Assigned task —
What is the number of lines in the entries that contain the word "overlap"? Reply with that number only.

──────── Exercise materials ────────

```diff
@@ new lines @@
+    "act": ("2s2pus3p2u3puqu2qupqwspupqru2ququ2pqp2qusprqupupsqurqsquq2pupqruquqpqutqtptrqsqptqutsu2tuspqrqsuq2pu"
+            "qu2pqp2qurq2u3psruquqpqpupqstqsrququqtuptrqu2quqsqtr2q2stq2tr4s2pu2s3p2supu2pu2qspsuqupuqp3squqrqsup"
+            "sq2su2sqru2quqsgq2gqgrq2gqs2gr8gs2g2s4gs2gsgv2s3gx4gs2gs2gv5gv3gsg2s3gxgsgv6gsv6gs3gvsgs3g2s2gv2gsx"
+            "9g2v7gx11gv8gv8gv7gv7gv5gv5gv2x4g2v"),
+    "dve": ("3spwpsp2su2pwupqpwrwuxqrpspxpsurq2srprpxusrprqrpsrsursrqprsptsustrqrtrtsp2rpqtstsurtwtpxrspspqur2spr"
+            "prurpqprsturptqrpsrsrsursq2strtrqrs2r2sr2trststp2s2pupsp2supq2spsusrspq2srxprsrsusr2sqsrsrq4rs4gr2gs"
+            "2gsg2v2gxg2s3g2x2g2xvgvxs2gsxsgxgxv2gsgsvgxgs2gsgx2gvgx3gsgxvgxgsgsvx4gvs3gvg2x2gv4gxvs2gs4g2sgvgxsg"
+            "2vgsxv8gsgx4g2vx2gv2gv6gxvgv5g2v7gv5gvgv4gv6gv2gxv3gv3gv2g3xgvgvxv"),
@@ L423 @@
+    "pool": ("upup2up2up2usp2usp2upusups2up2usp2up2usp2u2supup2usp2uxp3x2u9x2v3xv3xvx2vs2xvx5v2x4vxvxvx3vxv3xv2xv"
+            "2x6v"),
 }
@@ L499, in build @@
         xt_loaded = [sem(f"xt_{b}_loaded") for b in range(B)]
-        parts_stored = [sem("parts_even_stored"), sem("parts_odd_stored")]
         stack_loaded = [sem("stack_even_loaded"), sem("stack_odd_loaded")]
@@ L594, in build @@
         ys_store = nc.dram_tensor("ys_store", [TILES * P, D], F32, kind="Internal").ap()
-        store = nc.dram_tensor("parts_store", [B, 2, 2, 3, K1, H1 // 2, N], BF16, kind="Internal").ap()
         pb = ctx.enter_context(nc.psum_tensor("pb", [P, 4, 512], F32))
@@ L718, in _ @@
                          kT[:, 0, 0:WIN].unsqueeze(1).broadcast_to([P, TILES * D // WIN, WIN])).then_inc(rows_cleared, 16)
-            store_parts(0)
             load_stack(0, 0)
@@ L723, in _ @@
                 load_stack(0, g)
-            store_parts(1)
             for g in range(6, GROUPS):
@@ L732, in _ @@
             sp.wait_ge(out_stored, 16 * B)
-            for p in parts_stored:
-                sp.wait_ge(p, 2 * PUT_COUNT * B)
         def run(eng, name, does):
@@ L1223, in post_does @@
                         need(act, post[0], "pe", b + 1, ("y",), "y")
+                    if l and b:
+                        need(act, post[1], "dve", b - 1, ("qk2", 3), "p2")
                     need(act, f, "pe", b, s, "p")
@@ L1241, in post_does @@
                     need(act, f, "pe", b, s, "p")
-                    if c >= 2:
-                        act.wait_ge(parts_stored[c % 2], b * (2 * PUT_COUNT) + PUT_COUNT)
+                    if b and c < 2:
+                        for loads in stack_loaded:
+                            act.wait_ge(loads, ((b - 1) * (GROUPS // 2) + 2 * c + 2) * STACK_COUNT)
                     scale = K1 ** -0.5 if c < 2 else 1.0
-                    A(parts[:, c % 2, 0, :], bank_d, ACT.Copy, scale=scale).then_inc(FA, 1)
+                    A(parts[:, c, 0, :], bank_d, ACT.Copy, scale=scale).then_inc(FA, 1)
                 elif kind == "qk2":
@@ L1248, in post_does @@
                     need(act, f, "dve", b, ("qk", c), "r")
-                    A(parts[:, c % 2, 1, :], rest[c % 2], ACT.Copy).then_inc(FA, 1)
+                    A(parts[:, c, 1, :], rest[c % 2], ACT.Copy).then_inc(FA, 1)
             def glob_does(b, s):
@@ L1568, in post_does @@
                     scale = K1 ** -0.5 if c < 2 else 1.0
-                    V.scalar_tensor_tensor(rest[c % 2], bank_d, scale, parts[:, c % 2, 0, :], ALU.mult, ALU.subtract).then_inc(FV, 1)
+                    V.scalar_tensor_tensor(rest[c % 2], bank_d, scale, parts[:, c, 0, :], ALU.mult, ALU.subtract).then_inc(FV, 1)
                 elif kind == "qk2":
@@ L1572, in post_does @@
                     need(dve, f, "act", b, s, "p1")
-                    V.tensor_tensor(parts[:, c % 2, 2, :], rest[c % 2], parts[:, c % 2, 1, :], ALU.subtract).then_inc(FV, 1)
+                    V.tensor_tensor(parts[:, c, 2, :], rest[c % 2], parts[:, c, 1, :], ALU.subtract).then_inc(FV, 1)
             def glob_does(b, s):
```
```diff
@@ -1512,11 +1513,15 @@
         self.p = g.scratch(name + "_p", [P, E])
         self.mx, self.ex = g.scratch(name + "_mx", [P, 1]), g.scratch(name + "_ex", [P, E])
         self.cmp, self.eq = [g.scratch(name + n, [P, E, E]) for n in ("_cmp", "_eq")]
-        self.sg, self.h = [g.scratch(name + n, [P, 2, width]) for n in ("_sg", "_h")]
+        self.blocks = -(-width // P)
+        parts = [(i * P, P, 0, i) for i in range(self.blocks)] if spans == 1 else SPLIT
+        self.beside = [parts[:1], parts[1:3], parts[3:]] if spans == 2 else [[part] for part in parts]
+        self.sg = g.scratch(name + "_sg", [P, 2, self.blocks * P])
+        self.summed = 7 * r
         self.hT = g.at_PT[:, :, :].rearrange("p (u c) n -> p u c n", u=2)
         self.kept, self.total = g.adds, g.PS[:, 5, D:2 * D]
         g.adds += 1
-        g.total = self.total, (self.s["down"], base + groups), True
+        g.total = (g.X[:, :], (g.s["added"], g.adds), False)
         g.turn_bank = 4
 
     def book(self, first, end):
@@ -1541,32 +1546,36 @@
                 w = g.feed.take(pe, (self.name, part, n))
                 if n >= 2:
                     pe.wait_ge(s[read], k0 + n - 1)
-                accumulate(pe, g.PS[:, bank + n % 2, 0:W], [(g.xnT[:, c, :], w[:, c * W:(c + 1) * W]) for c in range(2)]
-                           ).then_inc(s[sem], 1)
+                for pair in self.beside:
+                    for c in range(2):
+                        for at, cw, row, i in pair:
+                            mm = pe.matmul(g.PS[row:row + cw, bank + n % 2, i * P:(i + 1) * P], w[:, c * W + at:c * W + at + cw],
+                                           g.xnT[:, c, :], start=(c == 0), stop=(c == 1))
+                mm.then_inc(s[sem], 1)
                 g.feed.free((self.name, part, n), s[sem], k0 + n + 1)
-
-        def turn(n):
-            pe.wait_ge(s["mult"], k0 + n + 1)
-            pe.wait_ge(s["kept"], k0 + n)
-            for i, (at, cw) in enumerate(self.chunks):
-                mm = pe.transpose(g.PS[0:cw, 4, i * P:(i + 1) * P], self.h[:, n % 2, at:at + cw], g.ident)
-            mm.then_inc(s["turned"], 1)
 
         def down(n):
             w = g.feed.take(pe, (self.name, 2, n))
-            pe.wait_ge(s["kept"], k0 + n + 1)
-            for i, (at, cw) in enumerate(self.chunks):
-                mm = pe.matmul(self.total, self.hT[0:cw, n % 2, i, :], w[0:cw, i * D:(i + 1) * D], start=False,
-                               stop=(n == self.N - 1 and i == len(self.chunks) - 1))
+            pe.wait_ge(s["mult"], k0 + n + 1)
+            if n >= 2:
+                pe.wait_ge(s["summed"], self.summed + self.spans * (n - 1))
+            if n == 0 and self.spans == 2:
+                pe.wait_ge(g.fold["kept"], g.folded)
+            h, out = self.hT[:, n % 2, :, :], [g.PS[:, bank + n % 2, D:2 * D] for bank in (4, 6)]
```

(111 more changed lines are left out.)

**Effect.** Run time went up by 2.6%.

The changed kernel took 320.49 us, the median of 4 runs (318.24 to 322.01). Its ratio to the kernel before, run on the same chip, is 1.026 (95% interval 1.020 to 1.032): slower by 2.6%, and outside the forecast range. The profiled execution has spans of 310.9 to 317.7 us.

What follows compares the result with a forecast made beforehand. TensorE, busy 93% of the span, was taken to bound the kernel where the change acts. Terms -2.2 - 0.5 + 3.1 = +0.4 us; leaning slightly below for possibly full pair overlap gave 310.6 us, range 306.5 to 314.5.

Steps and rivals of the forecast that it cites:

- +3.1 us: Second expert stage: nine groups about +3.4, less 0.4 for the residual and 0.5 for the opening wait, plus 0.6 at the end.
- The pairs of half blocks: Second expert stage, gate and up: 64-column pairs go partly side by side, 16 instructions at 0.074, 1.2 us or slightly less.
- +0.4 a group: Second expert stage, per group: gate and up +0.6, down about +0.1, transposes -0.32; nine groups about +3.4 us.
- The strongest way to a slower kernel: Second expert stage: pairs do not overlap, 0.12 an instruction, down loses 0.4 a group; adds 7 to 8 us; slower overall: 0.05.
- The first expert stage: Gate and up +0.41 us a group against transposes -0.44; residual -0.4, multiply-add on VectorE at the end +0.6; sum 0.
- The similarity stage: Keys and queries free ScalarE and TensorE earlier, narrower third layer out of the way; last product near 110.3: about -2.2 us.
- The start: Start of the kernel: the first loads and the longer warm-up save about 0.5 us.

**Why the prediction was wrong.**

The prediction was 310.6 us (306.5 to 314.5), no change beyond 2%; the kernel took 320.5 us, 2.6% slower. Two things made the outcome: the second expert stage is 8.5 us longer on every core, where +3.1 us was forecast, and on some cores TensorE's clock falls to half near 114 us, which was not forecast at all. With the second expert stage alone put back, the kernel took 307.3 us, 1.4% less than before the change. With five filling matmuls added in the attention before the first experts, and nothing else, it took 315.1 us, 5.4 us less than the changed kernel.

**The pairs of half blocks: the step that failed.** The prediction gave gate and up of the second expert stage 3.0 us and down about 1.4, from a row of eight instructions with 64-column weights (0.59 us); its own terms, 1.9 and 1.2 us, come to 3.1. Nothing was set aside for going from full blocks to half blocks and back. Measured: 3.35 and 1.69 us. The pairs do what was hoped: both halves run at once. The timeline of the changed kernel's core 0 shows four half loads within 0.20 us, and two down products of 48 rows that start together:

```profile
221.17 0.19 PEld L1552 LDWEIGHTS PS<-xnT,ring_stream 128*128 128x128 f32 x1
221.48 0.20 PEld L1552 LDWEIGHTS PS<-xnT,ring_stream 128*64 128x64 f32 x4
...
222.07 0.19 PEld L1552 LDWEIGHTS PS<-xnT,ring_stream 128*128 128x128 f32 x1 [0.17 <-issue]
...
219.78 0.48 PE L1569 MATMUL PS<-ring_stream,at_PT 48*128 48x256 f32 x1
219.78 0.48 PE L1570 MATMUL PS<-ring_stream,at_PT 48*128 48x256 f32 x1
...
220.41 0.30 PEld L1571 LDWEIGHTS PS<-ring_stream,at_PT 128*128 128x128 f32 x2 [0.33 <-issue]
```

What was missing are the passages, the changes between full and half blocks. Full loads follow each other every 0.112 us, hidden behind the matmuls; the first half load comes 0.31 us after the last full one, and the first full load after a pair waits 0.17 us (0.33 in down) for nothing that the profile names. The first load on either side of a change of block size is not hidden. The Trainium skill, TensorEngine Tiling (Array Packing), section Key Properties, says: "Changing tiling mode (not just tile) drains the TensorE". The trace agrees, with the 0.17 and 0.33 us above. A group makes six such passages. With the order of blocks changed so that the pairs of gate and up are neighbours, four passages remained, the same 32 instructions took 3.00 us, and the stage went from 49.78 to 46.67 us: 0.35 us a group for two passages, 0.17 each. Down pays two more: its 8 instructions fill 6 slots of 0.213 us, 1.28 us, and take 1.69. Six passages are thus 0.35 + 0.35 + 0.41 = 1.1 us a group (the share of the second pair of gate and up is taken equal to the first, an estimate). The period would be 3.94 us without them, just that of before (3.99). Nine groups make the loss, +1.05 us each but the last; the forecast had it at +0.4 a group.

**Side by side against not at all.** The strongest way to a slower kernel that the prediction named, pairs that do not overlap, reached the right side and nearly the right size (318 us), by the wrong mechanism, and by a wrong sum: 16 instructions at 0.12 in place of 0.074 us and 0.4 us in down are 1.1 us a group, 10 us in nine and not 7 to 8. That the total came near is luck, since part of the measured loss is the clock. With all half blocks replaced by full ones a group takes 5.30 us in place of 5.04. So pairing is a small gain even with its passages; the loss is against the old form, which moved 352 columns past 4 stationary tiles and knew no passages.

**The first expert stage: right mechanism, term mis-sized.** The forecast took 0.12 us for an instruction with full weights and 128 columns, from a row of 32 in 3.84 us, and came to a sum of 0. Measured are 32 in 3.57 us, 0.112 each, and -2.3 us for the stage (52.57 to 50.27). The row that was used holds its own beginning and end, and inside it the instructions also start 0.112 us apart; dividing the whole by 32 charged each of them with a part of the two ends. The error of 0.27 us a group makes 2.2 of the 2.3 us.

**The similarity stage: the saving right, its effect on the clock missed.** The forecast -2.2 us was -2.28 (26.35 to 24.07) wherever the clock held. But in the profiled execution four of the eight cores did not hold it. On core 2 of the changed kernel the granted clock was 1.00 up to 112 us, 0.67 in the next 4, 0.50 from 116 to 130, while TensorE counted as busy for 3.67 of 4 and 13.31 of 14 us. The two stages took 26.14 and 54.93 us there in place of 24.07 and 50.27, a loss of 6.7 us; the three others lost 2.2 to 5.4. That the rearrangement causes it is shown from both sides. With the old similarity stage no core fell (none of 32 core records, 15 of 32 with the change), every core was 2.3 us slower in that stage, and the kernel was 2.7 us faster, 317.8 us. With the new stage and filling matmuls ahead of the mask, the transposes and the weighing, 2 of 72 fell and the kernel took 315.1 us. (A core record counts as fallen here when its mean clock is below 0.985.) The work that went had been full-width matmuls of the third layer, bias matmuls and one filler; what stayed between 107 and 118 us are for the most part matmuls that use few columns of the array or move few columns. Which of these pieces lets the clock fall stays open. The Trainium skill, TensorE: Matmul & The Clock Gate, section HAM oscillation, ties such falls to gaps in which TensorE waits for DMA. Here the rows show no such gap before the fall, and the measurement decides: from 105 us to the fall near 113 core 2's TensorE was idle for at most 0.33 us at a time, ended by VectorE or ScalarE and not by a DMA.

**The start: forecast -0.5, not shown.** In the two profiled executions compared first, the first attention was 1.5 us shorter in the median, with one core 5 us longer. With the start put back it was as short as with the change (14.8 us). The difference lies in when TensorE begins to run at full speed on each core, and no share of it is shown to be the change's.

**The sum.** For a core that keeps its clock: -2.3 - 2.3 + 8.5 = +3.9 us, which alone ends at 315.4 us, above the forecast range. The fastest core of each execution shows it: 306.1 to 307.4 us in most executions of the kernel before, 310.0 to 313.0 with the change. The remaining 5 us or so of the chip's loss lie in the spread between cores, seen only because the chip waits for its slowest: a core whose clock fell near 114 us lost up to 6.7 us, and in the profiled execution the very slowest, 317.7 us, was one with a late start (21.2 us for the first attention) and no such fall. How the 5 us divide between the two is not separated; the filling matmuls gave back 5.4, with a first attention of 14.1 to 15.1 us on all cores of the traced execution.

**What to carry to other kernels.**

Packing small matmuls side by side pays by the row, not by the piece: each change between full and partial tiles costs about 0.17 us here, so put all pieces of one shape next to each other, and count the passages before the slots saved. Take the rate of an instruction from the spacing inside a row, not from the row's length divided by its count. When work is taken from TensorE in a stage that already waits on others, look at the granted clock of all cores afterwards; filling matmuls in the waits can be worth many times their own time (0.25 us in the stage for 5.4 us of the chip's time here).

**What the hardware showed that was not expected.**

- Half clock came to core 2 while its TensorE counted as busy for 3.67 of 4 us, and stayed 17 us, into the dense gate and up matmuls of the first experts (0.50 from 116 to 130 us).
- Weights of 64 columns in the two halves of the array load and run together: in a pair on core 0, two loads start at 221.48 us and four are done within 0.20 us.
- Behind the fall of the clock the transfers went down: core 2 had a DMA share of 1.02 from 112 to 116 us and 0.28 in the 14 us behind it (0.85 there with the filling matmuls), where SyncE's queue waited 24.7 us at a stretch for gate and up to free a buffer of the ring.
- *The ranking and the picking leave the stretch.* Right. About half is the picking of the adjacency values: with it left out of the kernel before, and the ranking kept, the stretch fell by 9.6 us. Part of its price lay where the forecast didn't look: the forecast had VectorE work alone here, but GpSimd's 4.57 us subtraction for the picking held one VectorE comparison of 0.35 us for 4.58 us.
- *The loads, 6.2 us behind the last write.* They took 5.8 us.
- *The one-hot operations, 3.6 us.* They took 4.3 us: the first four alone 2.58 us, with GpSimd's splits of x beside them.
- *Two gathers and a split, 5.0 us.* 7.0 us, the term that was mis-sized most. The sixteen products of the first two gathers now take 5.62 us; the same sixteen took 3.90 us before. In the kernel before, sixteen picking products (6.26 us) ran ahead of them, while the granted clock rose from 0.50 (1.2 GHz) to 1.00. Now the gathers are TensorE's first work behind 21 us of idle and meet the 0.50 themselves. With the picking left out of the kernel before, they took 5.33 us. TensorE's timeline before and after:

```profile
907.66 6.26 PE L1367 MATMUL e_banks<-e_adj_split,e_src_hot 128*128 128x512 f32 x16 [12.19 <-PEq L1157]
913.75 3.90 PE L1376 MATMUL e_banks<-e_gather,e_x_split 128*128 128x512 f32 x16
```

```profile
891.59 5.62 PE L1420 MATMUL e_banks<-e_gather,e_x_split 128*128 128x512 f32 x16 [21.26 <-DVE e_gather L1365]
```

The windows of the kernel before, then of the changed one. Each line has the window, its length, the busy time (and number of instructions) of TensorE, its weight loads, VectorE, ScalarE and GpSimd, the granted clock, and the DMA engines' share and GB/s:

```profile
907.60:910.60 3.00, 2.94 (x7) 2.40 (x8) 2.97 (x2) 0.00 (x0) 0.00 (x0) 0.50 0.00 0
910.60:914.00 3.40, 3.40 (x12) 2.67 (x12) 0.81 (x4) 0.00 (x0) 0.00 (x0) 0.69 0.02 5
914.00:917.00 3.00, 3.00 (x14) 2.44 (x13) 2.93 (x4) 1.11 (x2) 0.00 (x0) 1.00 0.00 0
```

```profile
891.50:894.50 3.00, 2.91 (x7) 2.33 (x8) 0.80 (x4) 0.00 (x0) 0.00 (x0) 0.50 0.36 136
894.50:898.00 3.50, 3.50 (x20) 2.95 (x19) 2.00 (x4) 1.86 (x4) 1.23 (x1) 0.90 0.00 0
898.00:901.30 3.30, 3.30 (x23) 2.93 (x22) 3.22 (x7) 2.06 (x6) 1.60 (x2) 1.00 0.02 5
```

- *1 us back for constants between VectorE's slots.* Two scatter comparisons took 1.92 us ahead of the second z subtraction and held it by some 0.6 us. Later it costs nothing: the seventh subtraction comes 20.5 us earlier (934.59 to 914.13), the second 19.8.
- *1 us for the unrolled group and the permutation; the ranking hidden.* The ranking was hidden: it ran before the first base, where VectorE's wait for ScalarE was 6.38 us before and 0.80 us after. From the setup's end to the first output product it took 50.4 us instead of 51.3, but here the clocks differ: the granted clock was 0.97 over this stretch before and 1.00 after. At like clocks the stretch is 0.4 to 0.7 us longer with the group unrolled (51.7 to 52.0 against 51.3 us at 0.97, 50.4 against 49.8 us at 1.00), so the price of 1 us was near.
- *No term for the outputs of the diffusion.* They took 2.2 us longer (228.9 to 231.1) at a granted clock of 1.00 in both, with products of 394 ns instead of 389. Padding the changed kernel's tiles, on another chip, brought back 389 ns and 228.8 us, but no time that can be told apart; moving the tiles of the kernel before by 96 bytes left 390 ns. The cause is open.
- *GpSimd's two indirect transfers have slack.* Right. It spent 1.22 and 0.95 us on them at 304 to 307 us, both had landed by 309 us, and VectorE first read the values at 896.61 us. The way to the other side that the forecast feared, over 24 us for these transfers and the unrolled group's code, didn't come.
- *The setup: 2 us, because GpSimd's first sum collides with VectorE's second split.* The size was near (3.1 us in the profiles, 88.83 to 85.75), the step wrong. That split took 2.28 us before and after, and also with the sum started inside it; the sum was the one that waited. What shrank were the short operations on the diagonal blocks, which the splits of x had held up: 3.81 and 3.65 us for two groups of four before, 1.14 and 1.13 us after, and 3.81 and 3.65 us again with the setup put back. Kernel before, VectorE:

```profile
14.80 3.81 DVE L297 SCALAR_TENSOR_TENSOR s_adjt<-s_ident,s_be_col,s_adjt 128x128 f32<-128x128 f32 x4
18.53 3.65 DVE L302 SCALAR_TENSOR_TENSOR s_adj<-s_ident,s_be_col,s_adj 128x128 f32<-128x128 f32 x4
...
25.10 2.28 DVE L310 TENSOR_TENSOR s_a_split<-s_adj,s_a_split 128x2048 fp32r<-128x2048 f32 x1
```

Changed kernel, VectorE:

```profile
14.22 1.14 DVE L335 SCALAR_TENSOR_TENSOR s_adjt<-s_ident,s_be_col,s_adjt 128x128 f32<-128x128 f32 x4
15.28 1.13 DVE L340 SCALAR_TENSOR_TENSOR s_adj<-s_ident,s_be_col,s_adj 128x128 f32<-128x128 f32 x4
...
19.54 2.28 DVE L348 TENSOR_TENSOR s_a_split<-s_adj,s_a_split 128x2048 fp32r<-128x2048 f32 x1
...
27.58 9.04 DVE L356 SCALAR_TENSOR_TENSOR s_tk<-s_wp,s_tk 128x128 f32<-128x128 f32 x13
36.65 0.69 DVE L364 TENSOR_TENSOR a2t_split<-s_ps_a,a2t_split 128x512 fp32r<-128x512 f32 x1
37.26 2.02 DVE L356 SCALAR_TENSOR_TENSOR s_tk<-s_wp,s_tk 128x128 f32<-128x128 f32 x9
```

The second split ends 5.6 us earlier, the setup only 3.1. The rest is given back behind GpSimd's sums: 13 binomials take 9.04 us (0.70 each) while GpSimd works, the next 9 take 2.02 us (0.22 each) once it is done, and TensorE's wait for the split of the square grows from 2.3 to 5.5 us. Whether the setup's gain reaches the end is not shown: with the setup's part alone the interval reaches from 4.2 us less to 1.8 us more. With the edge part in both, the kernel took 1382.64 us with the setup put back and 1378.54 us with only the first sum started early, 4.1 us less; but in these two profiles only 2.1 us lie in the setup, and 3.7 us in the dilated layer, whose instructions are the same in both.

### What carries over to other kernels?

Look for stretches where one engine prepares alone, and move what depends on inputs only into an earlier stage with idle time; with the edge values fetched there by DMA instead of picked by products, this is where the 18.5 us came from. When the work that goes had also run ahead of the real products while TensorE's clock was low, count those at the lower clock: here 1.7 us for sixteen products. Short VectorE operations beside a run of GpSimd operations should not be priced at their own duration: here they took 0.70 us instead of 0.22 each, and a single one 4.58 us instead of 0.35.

────────

Solved problem —
3